Slowly, the chair turned, eventually revealing a yellow-furred thylacine with black chevron-shaped stripes on his forehead and tapered muzzle. He wore mottled grey fatigues.
"Yes, corporal?" said Maw, cocking a brow.
Jian saluted and stepped closer to the chair. Unable to eavesdrop over the background noise of comm traffic, Espio occupied himself looking at the screens. They were playing footage from all manner of sources: static CCTV camera feeds; grainy real-time surveillance footage from drones, offering glimpses of Omega's trail of destruction; even a few rolling news channels.
"Sergeant Gala?" said the thylacine, spinning his chair round 180 degrees.
"Sir?" said a blue dog, looking up from their workstation in front of the screen wall.
"Go with the corporal, I'll handle things here."
The dog glanced nervously to her left and right. She was only the operator present. "Are you sure, sir?"
"Positive," snapped Maw.
Under the major's stern violet gaze, the chastened Gala sheepishly removed her headset and skulked towards the door. The thylacine swiveled back round to face Jian.
"Dismissed, corporal."
The instant the handleless door slid shut behind the tigress and dog, Espio's eyes shifted to the thylacine, who was getting out of his chair. The chameleon looked the GUN officer up and down, taking note of the holstered handgun on his right hip. Slipping two fingers under the wrist-guard on his right arm, just in case, he crept towards the dais as Maw headed to Gala's vacated workstation.
Peering out from behind the high-backed chair, Espio scrutinized the major's every keystroke. Once he was logged in, the chameleon's focus shifted to how he was going to disarm the guy. He had one idea, but he didn't much like it.
"This is Major Maw to all South Sector patrols. Return to headquarters immediately. I repeat, this is Major Maw to all-"
The thylacine stopped short as Espio plucked the headset off head with his tongue. Whirling around, Maw grunted as a scalpel struck his right arm. The chameleon charged, landing an uppercut on the underside of the major's muzzle. The only Mobian the blow hurt was Espio.
Maw flashed a grin, showing off a mouthful of steel teeth, and lunged. The chameleon quickly threw up his left forearm. The wrist-guard did some good, but he still felt several teeth puncture his scaly skin. Fresh out of ninjitsu tricks, Espio rammed a knee into the thylacine's midriff.
"Fuckin' Egghead," wheezed Maw as he doubled over, employing a slur that insinuated loyalty to Robotnik.
Espio answered the insult with an elbow to the back of the stooped GUN officer's head.
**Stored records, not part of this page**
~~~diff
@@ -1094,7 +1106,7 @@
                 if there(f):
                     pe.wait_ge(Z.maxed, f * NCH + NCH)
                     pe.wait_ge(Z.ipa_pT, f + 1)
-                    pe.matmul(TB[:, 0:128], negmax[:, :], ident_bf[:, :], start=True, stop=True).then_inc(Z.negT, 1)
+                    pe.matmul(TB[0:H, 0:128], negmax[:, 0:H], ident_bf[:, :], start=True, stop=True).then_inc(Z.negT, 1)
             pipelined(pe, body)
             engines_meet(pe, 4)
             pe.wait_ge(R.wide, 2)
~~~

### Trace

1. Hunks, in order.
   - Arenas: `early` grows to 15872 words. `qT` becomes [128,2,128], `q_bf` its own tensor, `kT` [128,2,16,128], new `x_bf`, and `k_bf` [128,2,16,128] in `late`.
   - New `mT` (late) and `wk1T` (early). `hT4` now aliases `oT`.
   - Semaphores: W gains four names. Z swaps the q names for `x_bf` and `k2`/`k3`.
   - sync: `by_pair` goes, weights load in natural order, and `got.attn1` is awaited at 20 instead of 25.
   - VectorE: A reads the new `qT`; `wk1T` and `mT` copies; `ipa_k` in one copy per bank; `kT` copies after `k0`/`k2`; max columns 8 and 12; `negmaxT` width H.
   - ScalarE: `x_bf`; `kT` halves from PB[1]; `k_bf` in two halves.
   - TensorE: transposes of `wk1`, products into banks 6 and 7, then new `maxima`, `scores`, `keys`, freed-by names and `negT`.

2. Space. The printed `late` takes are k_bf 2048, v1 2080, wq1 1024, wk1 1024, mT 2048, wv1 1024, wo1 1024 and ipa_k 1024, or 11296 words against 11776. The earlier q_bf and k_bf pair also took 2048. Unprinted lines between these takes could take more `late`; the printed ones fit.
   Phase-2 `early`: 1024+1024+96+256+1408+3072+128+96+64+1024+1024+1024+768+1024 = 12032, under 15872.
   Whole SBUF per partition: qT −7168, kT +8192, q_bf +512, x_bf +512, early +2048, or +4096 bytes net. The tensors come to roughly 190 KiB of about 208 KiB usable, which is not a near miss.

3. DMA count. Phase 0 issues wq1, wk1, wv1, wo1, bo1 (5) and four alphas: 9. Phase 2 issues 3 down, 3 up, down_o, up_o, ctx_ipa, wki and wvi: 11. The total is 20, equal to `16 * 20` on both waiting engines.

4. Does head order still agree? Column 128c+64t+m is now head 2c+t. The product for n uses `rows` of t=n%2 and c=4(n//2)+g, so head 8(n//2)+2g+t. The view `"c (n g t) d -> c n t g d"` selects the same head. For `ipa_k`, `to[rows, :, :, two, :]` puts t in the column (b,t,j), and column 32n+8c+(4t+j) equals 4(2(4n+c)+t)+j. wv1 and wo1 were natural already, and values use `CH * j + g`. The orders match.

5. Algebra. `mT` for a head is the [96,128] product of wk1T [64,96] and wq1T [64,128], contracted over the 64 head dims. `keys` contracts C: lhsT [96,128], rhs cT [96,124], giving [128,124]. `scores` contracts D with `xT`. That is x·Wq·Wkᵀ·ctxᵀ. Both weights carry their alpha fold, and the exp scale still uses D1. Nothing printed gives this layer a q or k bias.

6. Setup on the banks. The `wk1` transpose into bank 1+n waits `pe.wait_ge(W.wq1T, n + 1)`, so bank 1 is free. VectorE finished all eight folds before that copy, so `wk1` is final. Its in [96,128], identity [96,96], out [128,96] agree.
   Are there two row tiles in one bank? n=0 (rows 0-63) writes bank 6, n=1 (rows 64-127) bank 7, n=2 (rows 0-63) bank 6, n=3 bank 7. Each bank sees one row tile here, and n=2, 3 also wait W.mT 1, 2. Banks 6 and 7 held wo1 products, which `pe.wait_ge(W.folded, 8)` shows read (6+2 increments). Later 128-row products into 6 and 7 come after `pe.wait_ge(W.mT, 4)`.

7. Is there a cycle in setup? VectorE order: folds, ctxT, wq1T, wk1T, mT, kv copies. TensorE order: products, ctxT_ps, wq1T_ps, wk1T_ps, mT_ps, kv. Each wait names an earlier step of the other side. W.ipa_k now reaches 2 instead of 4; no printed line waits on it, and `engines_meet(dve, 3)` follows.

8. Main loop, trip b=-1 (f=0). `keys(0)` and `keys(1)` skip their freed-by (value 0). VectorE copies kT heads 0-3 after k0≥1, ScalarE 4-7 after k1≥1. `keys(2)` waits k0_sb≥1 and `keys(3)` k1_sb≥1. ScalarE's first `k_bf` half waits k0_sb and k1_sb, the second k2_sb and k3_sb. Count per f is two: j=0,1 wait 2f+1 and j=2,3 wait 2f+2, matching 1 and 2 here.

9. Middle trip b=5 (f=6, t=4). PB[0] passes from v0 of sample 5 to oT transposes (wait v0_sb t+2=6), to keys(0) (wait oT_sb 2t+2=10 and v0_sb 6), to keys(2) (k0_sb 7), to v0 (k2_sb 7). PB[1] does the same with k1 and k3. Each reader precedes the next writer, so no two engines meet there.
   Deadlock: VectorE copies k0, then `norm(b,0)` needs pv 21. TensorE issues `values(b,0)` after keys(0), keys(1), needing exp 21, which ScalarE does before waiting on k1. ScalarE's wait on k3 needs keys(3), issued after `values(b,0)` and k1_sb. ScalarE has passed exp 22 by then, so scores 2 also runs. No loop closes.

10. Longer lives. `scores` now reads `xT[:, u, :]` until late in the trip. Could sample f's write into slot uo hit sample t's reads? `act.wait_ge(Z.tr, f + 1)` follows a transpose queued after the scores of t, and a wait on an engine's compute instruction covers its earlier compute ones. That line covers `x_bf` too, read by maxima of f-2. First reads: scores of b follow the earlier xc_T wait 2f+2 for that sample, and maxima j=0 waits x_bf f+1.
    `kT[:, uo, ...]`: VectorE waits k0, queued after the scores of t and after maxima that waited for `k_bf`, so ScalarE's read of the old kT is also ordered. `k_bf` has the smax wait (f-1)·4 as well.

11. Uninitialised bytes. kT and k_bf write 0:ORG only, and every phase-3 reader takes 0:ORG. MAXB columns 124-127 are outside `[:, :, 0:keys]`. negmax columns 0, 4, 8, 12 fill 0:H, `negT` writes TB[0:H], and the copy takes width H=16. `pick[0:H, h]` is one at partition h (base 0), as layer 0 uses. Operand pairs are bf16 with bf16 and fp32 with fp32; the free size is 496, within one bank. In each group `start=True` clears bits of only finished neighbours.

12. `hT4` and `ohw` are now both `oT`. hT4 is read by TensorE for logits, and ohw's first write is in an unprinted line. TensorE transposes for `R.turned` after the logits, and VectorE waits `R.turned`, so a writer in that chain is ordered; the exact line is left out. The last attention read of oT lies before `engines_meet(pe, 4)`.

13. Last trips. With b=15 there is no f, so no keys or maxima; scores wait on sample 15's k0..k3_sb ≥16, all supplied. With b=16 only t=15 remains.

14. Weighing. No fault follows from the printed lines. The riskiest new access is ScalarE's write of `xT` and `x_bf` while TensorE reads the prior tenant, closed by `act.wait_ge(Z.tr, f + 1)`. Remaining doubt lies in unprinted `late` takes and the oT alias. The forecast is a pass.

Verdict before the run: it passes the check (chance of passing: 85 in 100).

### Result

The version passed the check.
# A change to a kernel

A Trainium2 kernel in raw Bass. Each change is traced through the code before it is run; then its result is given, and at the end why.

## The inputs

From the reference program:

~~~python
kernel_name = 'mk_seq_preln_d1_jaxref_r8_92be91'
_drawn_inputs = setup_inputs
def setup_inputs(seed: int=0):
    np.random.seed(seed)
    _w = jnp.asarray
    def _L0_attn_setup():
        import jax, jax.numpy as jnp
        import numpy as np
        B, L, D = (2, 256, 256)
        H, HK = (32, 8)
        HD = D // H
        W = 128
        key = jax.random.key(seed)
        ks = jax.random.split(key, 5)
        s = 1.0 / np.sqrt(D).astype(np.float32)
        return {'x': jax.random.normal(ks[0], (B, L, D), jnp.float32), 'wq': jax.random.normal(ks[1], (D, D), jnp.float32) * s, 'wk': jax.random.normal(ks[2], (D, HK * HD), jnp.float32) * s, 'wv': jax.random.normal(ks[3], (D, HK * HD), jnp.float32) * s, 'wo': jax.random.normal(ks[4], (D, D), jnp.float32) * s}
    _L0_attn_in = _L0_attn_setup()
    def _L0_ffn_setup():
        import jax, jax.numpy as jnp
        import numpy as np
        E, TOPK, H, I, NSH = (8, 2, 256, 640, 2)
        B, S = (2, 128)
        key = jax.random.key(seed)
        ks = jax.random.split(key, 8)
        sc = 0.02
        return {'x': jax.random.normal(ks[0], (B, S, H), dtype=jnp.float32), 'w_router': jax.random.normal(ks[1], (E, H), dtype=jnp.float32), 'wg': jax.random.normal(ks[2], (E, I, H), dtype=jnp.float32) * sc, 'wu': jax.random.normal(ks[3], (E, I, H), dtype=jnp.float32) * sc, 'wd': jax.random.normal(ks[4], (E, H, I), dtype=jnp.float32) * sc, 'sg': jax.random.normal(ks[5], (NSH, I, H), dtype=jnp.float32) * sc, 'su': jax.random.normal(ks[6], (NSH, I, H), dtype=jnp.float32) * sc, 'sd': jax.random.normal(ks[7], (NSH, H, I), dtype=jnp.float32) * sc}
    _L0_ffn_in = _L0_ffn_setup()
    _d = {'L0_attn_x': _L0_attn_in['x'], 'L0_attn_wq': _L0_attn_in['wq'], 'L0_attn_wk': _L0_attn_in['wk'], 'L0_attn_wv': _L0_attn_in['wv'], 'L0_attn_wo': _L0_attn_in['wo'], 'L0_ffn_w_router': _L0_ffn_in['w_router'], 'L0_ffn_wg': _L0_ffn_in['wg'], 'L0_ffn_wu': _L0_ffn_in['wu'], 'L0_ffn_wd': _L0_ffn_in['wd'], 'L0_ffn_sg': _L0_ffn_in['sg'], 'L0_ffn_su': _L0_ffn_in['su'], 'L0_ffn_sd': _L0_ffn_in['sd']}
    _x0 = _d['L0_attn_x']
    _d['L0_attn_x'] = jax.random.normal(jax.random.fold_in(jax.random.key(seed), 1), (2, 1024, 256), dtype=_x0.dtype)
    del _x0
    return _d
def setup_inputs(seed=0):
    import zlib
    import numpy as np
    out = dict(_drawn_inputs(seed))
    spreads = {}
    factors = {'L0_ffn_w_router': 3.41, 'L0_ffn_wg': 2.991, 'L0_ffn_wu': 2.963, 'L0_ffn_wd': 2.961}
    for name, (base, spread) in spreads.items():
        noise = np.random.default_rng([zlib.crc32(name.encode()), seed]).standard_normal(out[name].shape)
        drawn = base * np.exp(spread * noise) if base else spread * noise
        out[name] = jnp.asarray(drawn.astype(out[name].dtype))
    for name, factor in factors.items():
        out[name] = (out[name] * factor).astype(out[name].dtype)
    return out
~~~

Mercifully, that part of his skull was all bone. The chameleon seized his bitten forearm as a delayed rush of pain hit him. Gritting his teeth, he flexed the fingers on his left hand. They still worked well enough. With that, he turned his attention to the workstation, ignoring the blood that dripped onto the console's keyboard as he typed.
〜
"Anyone in here?" barked Urchino, putting his head around the door of the cavernous Research & Development facility. From the outside, only its lack of windows distinguished it from the surrounding warehouses.
"L-lieutenant?" stuttered a bespectacled mole-rat in red coveralls, leaning over the railing of a catwalk overlooking the door.
"Ha! Trust you to hole up in here, Arnie."
"It only seemed prudent that someone should-"
"Keep your specs on, mate," the dingo cut in. "Is the BBG good to go?"
The mole-rat's jaw slackened. "Are things that bad out there?"
"We're here aren't we?" said Urchino. Mounting a ladder up to the catwalk, he looked back at Topaz. "Coming, sir?"
Caught daydreaming, the lioness merely nodded. Hearing how friendly the burly dingo sounded with 'Arnie' suddenly had her wondering if there was some truth to the rumors about Sleet and Urchino's past ties to Robotnik. The mole-rat's full name was Arnem Abacus, and he'd once been a weapons engineer under the mustachioed machinist.
Dubbed 'Professor Plasma' by Rouge in her old intel reports about goings-on inside Robotnik's citadel, Abacus had been among a handful of Eggheads whose past deeds GUN had seen fit to overlook in exchange for their services. Topaz snapped out of her musings as she heard Urchino's heavy footsteps on the catwalk above.
Racing up the ladder after them, she followed the duo into a workshop at the end of the walkway. Inside, a standard-issue GUN bazooka sat atop a workbench, surrounded by a blue-tinged forcefield. Assuming it to be the so-called 'Big Bastard Gun', Topaz circled the weapon while Abacus went about disabling the security measures.
Not that she was a heavy weapons expert, but she couldn't see many differences between this bazooka and the one she'd briefly used back in bootcamp. The only obvious modifications were the yellow ring around the muzzle, and the multiplicity of tubes snaking out of the weapon's rear. These were connected to whatever was lay inside the bulky black rucksack beside the workbench.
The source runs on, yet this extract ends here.